(Beginning of GIVEN DATA)

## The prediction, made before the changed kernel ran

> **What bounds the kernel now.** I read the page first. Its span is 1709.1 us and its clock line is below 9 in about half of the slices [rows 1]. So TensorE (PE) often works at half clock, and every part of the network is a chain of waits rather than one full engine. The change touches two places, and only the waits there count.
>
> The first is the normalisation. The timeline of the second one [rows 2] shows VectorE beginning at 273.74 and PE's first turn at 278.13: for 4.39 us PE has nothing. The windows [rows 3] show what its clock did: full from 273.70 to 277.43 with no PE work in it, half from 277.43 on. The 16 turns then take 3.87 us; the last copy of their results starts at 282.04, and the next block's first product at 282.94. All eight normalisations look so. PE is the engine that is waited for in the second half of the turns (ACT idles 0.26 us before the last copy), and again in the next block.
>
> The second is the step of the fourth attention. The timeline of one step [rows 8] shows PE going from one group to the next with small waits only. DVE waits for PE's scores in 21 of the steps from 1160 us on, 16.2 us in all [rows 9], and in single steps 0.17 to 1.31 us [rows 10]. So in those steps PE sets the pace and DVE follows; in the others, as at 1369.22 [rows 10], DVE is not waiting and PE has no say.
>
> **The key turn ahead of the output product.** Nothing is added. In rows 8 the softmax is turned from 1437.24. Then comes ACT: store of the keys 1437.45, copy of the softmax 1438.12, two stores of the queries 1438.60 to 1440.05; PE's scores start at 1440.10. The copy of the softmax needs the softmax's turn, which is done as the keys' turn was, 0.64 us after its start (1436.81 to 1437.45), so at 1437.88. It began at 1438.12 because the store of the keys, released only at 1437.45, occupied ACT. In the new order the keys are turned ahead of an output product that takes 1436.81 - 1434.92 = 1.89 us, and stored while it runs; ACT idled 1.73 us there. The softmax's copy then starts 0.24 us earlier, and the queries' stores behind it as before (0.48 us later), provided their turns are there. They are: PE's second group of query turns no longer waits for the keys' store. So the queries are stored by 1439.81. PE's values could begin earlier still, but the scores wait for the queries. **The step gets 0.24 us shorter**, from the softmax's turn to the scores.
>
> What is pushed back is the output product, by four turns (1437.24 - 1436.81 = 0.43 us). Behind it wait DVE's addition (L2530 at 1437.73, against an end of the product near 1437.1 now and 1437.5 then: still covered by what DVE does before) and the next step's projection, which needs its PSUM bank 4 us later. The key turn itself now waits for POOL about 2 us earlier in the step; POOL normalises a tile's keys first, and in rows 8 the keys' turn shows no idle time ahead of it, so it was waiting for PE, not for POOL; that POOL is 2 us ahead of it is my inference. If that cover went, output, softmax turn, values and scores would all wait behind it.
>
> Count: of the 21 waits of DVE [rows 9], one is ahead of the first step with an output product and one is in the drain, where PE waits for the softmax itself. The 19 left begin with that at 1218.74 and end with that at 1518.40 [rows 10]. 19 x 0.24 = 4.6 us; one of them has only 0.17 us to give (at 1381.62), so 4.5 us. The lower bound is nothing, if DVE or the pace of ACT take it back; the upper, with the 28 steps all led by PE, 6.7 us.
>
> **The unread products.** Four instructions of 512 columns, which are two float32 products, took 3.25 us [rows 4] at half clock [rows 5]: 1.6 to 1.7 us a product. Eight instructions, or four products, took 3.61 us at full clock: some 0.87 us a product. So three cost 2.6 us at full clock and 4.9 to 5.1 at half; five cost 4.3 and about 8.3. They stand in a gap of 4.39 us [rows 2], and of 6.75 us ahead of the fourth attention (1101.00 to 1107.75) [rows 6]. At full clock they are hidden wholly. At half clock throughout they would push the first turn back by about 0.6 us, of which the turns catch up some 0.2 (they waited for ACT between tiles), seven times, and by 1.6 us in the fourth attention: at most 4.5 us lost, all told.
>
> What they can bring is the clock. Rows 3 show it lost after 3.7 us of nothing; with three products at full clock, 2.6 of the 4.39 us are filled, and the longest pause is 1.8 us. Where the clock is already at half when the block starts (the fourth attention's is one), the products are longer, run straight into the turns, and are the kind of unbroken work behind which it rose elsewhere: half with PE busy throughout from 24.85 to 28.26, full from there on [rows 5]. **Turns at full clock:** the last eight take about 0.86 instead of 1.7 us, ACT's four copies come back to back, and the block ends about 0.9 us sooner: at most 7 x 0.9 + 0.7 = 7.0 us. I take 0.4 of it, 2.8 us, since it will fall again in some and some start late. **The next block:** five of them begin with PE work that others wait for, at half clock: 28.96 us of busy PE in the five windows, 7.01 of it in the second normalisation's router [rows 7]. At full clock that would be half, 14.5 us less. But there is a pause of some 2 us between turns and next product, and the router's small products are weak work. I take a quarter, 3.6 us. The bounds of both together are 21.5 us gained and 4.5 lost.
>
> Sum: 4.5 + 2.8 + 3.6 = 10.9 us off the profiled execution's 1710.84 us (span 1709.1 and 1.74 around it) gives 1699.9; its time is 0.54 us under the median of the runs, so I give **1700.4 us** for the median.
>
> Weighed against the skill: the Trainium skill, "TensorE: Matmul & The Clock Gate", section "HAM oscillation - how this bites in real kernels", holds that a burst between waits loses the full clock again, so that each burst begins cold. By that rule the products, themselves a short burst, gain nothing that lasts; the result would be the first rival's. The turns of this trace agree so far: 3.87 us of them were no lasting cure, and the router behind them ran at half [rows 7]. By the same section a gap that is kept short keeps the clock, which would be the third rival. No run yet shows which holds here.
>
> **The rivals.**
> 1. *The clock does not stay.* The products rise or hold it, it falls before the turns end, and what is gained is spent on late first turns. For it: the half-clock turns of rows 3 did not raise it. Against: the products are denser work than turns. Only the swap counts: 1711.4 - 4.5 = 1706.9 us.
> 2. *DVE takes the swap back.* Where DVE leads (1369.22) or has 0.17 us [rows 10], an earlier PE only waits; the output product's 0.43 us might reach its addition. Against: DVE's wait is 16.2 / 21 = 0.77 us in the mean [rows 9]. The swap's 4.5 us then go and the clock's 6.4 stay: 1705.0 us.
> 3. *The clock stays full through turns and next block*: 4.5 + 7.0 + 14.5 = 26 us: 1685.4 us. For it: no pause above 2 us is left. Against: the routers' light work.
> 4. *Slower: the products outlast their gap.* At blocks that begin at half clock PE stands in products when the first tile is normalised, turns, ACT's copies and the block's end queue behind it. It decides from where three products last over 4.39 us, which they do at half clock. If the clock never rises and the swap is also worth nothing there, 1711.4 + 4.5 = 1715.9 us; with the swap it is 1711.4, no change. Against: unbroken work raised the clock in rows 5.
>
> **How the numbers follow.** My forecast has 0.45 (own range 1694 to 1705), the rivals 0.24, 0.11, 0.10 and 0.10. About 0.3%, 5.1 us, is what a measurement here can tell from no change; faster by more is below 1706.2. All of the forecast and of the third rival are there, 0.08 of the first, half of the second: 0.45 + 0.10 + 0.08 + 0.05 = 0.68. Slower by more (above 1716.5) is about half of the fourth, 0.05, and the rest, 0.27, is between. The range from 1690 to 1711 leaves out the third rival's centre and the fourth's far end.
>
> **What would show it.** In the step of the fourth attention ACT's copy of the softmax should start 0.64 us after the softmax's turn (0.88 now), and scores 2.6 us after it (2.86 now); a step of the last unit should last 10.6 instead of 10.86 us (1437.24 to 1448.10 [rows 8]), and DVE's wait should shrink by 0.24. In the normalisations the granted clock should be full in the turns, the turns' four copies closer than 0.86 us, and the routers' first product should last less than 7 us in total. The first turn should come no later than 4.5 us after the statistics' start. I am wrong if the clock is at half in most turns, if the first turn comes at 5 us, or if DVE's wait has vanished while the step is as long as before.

(End of GIVEN DATA)

## WHAT YOU ARE ASKED TO DO
Copy out the entire listing above exactly.

## ANSWER TO THIS TASK
## The prediction, made before the changed kernel ran

> **What bounds the kernel now.** I read the page first. Its span is 1709.1 us and its clock line is below 9 in about half of the slices [rows 1]. So TensorE (PE) often works at half clock, and every part of the network is a chain of waits rather than one full engine. The change touches two places, and only the waits there count.
>
> The first is the normalisation. The timeline of the second one [rows 2] shows VectorE beginning at 273.74 and PE's first turn at 278.13: for 4.39 us PE has nothing. The windows [rows 3] show what its clock did: full from 273.70 to 277.43 with no PE work in it, half from 277.43 on. The 16 turns then take 3.87 us; the last copy of their results starts at 282.04, and the next block's first product at 282.94. All eight normalisations look so. PE is the engine that is waited for in the second half of the turns (ACT idles 0.26 us before the last copy), and again in the next block.
>
> The second is the step of the fourth attention. The timeline of one step [rows 8] shows PE going from one group to the next with small waits only. DVE waits for PE's scores in 21 of the steps from 1160 us on, 16.2 us in all [rows 9], and in single steps 0.17 to 1.31 us [rows 10]. So in those steps PE sets the pace and DVE follows; in the others, as at 1369.22 [rows 10], DVE is not waiting and PE has no say.
>
> **The key turn ahead of the output product.** Nothing is added. In rows 8 the softmax is turned from 1437.24. Then comes ACT: store of the keys 1437.45, copy of the softmax 1438.12, two stores of the queries 1438.60 to 1440.05; PE's scores start at 1440.10. The copy of the softmax needs the softmax's turn, which is done as the keys' turn was, 0.64 us after its start (1436.81 to 1437.45), so at 1437.88. It began at 1438.12 because the store of the keys, released only at 1437.45, occupied ACT. In the new order the keys are turned ahead of an output product that takes 1436.81 - 1434.92 = 1.89 us, and stored while it runs; ACT idled 1.73 us there. The softmax's copy then starts 0.24 us earlier, and the queries' stores behind it as before (0.48 us later), provided their turns are there. They are: PE's second group of query turns no longer waits for the keys' store. So the queries are stored by 1439.81. PE's values could begin earlier still, but the scores wait for the queries. **The step gets 0.24 us shorter**, from the softmax's turn to the scores.
>
> What is pushed back is the output product, by four turns (1437.24 - 1436.81 = 0.43 us). Behind it wait DVE's addition (L2530 at 1437.73, against an end of the product near 1437.1 now and 1437.5 then: still covered by what DVE does before) and the next step's projection, which needs its PSUM bank 4 us later. The key turn itself now waits for POOL about 2 us earlier in the step; POOL normalises a tile's keys first, and in rows 8 the keys' turn shows no idle time ahead of it, so it was waiting for PE, not for POOL; that POOL is 2 us ahead of it is my inference. If that cover went, output, softmax turn, values and scores would all wait behind it.
>
> Count: of the 21 waits of DVE [rows 9], one is ahead of the first step with an output product and one is in the drain, where PE waits for the softmax itself. The 19 left begin with that at 1218.74 and end with that at 1518.40 [rows 10]. 19 x 0.24 = 4.6 us; one of them has only 0.17 us to give (at 1381.62), so 4.5 us. The lower bound is nothing, if DVE or the pace of ACT take it back; the upper, with the 28 steps all led by PE, 6.7 us.
>
> **The unread products.** Four instructions of 512 columns, which are two float32 products, took 3.25 us [rows 4] at half clock [rows 5]: 1.6 to 1.7 us a product. Eight instructions, or four products, took 3.61 us at full clock: some 0.87 us a product. So three cost 2.6 us at full clock and 4.9 to 5.1 at half; five cost 4.3 and about 8.3. They stand in a gap of 4.39 us [rows 2], and of 6.75 us ahead of the fourth attention (1101.00 to 1107.75) [rows 6]. At full clock they are hidden wholly. At half clock throughout they would push the first turn back by about 0.6 us, of which the turns catch up some 0.2 (they waited for ACT between tiles), seven times, and by 1.6 us in the fourth attention: at most 4.5 us lost, all told.
>
> What they can bring is the clock. Rows 3 show it lost after 3.7 us of nothing; with three products at full clock, 2.6 of the 4.39 us are filled, and the longest pause is 1.8 us. Where the clock is already at half when the block starts (the fourth attention's is one), the products are longer, run straight into the turns, and are the kind of unbroken work behind which it rose elsewhere: half with PE busy throughout from 24.85 to 28.26, full from there on [rows 5]. **Turns at full clock:** the last eight take about 0.86 instead of 1.7 us, ACT's four copies come back to back, and the block ends about 0.9 us sooner: at most 7 x 0.9 + 0.7 = 7.0 us. I take 0.4 of it, 2.8 us, since it will fall again in some and some start late. **The next block:** five of them begin with PE work that others wait for, at half clock: 28.96 us of busy PE in the five windows, 7.01 of it in the second normalisation's router [rows 7]. At full clock that would be half, 14.5 us less. But there is a pause of some 2 us between turns and next product, and the router's small products are weak work. I take a quarter, 3.6 us. The bounds of both together are 21.5 us gained and 4.5 lost.
>
> Sum: 4.5 + 2.8 + 3.6 = 10.9 us off the profiled execution's 1710.84 us (span 1709.1 and 1.74 around it) gives 1699.9; its time is 0.54 us under the median of the runs, so I give **1700.4 us** for the median.
>
> Weighed against the skill: the Trainium skill, "TensorE: Matmul & The Clock Gate", section "HAM oscillation - how this bites in real kernels", holds that a burst between waits loses the full clock again, so that each burst begins cold. By that rule the products, themselves a short burst, gain nothing that lasts; the result would be the first rival's. The turns of this trace agree so far: 3.87 us of them were no lasting cure, and the router behind them ran at half [rows 7]. By the same section a gap that is kept short keeps the clock, which would be the third rival. No run yet shows which holds here.
>
> **The rivals.**
> 1. *The clock does not stay.* The products rise or hold it, it falls before the turns end, and what is gained is spent on late first turns. For it: the half-clock turns of rows 3 did not raise it. Against: the products are denser work than turns. Only the swap counts: 1711.4 - 4.5 = 1706.9 us.
> 2. *DVE takes the swap back.* Where DVE leads (1369.22) or has 0.17 us [rows 10], an earlier PE only waits; the output product's 0.43 us might reach its addition. Against: DVE's wait is 16.2 / 21 = 0.77 us in the mean [rows 9]. The swap's 4.5 us then go and the clock's 6.4 stay: 1705.0 us.
> 3. *The clock stays full through turns and next block*: 4.5 + 7.0 + 14.5 = 26 us: 1685.4 us. For it: no pause above 2 us is left. Against: the routers' light work.
> 4. *Slower: the products outlast their gap.* At blocks that begin at half clock PE stands in products when the first tile is normalised, turns, ACT's copies and the block's end queue behind it. It decides from where three products last over 4.39 us, which they do at half clock. If the clock never rises and the swap is also worth nothing there, 1711.4 + 4.5 = 1715.9 us; with the swap it is 1711.4, no change. Against: unbroken work raised the clock in rows 5.
>
> **How the numbers follow.** My forecast has 0.45 (own range 1694 to 1705), the rivals 0.24, 0.11, 0.10 and 0.10. About 0.3%, 5.1 us, is what a measurement here can tell from no change; faster by more is below 1706.2. All of the forecast and of the third rival are there, 0.08 of the first, half of the second: 0.45 + 0.10 + 0.08 + 0.05 = 0.68. Slower by more (above 1716.5) is about half of the fourth, 0.05, and the rest, 0.27, is between. The range from 1690 to 1711 leaves out the third rival's centre and the fourth's far end.
>
> **What would show it.** In the step of the fourth attention ACT's copy of the softmax should start 0.64 us after the softmax's turn (0.88 now), and scores 2.6 us after it (2.86 now); a step of the last unit should last 10.6 instead of 10.86 us (1437.24 to 1448.10 [rows 8]), and DVE's wait should shrink by 0.24. In the normalisations the granted clock should be full in the turns, the turns' four copies closer than 0.86 us, and the routers' first product should last less than 7 us in total. The first turn should come no later than 4.5 us after the statistics' start. I am wrong if the clock is at half in most turns, if the first turn comes at 5 us, or if DVE's wait has vanished while the step is as long as before.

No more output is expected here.